Carbs vs Fat? Are we asking the right questions?

Carbs vs Fat? Are we asking the right questions?

Published on: 23 Jul 2025

Author: Francis Kelly

Categories: Plans and Programmes Beginner's Corner Injury Prevention

By René Borg, Running Coach Ireland
www.runningcoach.ie | @running_coach_ireland

The carb vs fat debate exploded again recently after that roundtable with Tim Noakes, Phil Maffetone, and Paul Laursen made waves in the endurance world. We discussed it on our Trail Running Ireland podcast where we suggested we may be asking the wrong question entirely.

I've watched runners swing between extremes for years. Someone reads about fat adaptation and suddenly they're afraid of fruit. Another hears about carb loading and starts downing pasta like it's going out of fashion. Meanwhile, they're both missing what actually determines whether their fueling works.

 

Your body isn't a car engine - It's a Battery

Most runners think about fuel like filling up a car. Carbs = petrol, fats = diesel. But your body operates more like a rechargeable battery, and this isn't just a metaphor.

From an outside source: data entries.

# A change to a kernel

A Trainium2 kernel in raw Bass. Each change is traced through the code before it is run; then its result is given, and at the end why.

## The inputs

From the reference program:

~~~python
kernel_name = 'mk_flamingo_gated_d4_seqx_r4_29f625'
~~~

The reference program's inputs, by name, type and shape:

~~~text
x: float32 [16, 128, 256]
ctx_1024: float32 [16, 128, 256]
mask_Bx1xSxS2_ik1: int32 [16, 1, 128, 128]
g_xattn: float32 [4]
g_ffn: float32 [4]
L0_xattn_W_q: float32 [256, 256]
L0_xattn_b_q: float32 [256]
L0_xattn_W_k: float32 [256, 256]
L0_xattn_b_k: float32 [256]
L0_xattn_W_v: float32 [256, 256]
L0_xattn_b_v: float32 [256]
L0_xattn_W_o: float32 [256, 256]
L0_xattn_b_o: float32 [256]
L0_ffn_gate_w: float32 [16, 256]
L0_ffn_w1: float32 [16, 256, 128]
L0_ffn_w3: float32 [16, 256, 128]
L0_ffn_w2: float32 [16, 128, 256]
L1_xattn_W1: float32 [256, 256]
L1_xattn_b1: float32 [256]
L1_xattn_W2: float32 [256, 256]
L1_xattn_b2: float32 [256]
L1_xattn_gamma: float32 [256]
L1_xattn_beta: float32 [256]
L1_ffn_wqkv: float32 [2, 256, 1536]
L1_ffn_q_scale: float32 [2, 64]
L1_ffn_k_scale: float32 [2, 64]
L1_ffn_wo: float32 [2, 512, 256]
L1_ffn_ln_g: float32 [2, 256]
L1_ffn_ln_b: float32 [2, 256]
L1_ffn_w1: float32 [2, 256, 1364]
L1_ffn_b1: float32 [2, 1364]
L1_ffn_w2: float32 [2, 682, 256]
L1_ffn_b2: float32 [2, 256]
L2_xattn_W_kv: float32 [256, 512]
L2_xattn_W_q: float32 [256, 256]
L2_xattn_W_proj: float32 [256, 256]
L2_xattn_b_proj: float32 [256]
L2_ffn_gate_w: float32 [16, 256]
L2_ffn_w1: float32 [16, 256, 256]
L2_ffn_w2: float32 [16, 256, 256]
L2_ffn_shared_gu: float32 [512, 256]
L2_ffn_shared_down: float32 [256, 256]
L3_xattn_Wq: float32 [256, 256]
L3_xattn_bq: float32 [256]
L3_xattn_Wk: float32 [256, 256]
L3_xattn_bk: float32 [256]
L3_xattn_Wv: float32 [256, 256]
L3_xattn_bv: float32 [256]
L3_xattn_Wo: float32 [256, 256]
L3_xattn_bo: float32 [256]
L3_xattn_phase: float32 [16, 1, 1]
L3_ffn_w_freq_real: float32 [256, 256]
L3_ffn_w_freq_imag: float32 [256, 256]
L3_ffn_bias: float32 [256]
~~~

At the cellular level, your body literally runs on electron flow. Mitochondria transfer electrons across membranes to produce ATP, the energy currency your body uses for everything from muscle contraction to nerve transmission. A body with better mitochondrial function can generate the same power output with less fuel input than a poorly functioning system.

Research shows that mitochondrial efficiency varies significantly between individuals, and those with higher ATP production per unit of oxygen consumed literally need less substrate to produce the same energy output. This explains why two runners can follow identical fueling strategies and get completely different results.

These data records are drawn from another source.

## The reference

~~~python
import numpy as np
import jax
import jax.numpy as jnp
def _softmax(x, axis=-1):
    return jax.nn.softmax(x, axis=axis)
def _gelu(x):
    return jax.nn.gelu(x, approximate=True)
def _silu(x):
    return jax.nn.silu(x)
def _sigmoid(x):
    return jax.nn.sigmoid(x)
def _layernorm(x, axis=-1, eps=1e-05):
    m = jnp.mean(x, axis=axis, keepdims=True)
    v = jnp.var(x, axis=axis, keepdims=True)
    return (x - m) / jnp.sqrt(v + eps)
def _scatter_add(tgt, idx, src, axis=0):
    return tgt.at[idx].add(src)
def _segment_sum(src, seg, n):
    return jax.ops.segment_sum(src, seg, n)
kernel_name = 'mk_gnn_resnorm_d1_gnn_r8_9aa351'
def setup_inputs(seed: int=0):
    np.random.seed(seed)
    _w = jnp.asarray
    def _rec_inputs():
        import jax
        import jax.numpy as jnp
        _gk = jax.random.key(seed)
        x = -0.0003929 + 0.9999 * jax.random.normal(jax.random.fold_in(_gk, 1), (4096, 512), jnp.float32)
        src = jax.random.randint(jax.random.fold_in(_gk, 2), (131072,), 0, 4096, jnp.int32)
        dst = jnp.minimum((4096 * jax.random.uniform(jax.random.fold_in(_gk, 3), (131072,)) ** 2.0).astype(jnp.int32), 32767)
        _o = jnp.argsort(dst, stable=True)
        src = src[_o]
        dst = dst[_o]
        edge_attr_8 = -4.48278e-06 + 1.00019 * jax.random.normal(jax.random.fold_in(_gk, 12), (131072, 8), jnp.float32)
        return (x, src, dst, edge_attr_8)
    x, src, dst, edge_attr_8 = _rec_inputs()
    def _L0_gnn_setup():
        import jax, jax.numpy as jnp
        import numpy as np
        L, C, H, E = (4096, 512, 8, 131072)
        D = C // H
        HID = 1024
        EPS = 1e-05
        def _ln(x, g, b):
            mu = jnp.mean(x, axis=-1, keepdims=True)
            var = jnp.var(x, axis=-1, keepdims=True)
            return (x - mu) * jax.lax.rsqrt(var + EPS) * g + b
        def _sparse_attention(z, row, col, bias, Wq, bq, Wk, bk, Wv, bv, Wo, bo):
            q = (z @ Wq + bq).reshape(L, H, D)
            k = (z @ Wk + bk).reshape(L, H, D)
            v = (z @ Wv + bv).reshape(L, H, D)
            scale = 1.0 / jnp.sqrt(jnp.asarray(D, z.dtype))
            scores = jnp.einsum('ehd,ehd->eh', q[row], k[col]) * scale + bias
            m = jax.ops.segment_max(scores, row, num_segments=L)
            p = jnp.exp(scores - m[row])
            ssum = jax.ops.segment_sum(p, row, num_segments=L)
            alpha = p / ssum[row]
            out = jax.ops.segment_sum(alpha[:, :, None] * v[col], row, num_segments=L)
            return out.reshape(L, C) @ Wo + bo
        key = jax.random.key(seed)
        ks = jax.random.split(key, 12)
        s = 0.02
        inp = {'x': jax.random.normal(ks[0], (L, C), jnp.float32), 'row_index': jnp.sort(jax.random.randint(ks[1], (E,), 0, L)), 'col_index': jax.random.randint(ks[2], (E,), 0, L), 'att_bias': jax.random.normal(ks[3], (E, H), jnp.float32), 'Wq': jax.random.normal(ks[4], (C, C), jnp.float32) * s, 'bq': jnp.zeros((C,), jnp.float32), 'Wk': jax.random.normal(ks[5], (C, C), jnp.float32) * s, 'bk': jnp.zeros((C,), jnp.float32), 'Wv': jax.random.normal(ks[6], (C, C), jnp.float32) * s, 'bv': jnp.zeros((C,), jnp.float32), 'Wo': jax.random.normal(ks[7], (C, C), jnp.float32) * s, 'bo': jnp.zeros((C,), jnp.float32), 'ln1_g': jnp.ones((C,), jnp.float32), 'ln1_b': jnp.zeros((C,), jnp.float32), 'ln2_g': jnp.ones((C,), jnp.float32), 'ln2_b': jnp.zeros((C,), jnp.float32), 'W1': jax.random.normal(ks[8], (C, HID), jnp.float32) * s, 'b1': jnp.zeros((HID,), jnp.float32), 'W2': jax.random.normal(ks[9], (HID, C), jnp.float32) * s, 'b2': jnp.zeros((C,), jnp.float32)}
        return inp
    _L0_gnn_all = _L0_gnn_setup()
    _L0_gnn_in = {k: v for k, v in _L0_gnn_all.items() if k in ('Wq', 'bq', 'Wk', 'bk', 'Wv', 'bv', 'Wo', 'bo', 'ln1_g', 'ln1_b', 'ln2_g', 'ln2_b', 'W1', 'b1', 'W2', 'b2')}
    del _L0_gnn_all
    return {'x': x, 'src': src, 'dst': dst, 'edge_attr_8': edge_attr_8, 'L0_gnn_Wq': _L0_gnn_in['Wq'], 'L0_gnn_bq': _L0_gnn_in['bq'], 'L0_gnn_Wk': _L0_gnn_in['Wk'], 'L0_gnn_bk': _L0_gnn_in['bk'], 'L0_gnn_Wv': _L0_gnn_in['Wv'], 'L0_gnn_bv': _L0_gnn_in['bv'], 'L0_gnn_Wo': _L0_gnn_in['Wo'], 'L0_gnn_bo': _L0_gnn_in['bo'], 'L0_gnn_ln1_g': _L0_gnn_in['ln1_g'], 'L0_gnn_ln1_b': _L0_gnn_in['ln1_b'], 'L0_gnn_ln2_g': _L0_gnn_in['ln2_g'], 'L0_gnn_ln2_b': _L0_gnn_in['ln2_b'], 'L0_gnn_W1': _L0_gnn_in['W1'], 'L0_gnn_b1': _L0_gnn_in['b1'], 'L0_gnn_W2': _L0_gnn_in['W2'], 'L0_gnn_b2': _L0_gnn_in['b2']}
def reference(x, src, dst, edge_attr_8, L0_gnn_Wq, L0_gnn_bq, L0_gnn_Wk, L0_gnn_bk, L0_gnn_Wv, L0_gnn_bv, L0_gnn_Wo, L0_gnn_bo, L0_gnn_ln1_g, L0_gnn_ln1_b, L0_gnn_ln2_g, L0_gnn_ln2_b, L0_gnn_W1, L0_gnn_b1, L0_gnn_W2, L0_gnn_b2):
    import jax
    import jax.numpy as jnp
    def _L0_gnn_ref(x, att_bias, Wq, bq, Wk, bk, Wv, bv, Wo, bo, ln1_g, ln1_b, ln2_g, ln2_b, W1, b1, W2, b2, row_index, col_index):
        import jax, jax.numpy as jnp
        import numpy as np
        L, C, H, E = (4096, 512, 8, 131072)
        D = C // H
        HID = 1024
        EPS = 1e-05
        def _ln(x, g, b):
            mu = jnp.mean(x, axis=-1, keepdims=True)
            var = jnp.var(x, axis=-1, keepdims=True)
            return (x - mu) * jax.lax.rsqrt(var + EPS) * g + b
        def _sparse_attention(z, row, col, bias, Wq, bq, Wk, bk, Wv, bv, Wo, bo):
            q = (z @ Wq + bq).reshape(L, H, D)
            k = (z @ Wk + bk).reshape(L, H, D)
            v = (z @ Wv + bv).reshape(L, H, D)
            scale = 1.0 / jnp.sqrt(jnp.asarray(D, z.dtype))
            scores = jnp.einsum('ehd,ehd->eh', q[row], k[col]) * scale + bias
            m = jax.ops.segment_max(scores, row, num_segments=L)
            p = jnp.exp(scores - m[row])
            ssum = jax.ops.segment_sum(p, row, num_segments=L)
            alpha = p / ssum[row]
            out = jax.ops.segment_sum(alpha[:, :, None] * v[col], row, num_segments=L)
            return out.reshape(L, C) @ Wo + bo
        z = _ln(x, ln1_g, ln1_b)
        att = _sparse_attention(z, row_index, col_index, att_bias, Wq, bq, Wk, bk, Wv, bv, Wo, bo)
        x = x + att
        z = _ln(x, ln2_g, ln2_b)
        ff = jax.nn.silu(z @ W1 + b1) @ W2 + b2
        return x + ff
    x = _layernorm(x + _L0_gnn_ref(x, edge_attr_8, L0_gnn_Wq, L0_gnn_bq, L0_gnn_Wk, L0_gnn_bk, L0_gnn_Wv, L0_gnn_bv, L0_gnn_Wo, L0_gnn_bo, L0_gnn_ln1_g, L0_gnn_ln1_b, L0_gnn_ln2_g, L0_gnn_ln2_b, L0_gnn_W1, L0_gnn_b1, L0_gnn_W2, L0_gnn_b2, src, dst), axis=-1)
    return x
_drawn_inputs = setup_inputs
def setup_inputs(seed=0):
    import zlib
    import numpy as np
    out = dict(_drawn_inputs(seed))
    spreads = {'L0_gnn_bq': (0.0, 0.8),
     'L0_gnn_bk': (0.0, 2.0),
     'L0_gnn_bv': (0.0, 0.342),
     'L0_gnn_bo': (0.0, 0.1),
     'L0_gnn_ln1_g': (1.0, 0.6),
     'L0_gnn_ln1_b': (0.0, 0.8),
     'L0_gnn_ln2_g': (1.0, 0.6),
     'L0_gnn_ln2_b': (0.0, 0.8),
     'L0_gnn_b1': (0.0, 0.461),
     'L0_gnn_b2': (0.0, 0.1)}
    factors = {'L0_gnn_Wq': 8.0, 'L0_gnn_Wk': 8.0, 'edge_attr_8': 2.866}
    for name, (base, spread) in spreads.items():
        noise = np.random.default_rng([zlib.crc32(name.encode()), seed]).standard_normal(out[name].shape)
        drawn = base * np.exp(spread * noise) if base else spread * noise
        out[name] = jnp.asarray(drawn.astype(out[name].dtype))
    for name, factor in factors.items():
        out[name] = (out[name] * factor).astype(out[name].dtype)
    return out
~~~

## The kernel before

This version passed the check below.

Sleep, training, stress, nutrition, even your emotional state - they all charge or drain this biological battery. And the state of your battery determines how you'll respond to different fuels.

 

Research support

John Kiely's work on periodization shows something crucial: adaptation isn't a simple input-output equation. It's an emergent property of a dynamic system that passes through multiple human filters - your beliefs, expectations, emotional state, and life situation - before producing any physiological effect.

Studies show that what you believe about your training and nutrition shapes your biochemical responses. Your stress hormone profile changes based on whether you expect a stressor to be harmful or beneficial. Placebo responses trigger real neurochemical releases like dopamine and endorphins. Even believing a milkshake is "indulgent" vs "healthy" changes your hunger hormone response to identical food.

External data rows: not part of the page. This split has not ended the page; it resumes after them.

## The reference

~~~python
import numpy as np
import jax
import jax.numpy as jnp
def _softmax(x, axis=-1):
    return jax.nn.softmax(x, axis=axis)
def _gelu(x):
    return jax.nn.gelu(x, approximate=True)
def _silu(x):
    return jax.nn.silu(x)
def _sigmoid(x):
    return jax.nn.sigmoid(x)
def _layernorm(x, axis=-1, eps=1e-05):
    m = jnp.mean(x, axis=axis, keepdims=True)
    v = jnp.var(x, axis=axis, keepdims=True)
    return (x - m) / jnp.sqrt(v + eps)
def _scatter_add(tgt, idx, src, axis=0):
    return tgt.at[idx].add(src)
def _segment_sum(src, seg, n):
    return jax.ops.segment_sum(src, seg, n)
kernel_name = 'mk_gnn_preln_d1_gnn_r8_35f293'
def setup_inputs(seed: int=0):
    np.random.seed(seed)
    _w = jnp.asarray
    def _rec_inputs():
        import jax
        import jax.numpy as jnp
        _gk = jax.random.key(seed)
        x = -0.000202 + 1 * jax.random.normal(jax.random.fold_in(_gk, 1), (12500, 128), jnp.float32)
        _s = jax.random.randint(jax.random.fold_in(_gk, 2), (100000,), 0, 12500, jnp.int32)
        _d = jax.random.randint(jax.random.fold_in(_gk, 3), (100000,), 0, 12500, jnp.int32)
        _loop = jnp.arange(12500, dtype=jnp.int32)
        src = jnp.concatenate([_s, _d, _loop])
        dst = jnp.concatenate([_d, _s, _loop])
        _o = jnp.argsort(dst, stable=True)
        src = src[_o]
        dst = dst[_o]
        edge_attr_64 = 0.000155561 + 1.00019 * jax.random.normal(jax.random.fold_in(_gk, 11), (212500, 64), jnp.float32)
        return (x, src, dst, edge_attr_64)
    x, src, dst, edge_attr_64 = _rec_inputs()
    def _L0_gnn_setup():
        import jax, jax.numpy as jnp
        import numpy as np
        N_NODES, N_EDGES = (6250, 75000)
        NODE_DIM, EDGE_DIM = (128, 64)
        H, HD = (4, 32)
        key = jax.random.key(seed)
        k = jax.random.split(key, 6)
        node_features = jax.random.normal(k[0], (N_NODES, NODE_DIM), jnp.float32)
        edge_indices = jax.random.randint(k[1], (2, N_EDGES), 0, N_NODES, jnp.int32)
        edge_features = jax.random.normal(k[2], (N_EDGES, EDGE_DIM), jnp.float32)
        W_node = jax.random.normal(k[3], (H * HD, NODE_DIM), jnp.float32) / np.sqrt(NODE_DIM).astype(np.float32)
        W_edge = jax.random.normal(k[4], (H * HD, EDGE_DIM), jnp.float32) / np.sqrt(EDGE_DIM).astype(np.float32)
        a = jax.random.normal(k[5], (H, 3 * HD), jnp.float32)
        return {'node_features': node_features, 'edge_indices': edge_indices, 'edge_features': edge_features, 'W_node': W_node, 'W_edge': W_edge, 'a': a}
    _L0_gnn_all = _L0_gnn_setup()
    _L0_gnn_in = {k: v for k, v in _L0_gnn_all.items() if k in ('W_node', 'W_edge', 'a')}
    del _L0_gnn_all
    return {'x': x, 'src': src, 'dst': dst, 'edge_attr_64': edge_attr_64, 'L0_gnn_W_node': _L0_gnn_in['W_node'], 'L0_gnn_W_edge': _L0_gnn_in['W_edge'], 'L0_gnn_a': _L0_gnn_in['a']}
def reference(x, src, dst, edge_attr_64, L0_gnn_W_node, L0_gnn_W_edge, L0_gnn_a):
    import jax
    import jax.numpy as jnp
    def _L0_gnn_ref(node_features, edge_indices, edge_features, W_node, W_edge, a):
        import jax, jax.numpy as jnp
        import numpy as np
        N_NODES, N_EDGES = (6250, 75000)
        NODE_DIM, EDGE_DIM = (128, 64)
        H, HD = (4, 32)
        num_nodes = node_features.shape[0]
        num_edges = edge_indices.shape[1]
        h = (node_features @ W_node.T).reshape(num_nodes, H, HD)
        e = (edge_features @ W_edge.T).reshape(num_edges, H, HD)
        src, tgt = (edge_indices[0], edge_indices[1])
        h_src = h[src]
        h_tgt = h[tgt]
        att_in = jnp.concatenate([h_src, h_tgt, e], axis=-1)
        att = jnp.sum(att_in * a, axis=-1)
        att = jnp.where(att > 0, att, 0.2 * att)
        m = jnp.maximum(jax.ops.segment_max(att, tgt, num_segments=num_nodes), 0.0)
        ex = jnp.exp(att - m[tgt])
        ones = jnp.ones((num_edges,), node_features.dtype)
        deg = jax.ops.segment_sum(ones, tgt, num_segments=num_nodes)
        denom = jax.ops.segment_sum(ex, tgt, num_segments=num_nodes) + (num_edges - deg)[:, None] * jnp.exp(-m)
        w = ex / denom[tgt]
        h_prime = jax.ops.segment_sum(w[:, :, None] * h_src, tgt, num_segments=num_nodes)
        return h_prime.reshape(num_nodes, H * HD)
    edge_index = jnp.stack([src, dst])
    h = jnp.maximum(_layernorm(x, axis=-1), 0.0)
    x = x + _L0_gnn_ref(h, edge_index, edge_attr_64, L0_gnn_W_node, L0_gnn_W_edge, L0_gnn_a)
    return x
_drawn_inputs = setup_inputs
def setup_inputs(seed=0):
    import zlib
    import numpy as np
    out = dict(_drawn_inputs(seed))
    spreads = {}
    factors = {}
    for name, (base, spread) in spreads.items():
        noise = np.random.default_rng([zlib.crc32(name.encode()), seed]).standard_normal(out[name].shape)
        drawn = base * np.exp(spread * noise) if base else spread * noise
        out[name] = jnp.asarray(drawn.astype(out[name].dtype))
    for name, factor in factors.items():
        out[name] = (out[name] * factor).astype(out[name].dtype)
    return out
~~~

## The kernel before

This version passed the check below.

How you feel about your fueling strategy isn't just mental - it directly influences how your body processes that fuel.

 

What this looks like in practice

Here are three real examples from athletes I coach (names changed):

Sinead tried low-carb after reading about fat adaptation. Felt amazing for six weeks: better focus, stable energy, dropping body fat. Then she got moody, recovery slowed, and she picked up a nagging injury. Adding back strategic carbs after hard sessions while keeping easy days fat-focused reversed this. Her "battery" could handle the metabolic flexibility training, but only to a point.

Liam constantly bonked in races despite perfect carb loading protocols. His high-stress job was already maxing out his cortisol response and draining his system. We shifted focus to better recovery and stress management first, then adjusted his race fueling. His battery was too depleted to effectively use the fuel he was giving it.

Linda swore by her high-carb approach through years of successful racing. Then menopause hit, and suddenly the same foods that energized her before left her feeling sluggish and inflamed. We adapted her strategy to match her changing physiology. Same person, different battery state.

 

What variables really matter?

Instead of micro-managing macros, pay attention to:

Your current battery state: Are you sleeping well? Stressed at work? A runner juggling three kids and a demanding job has a more depleted system that needs different fuel support than someone with flexible schedule and solid recovery.

Your training phase: Base building requires different fueling than race prep. Your body's asking for different things at different times, and your battery's needs change accordingly.

Your metabolic machinery: Some people have naturally efficient fat-burning enzymes. Others have better glucose handling. Most of us can adapt either way with the right approach, but your starting point matters based on your mitochondrial genetics and ancestral roots.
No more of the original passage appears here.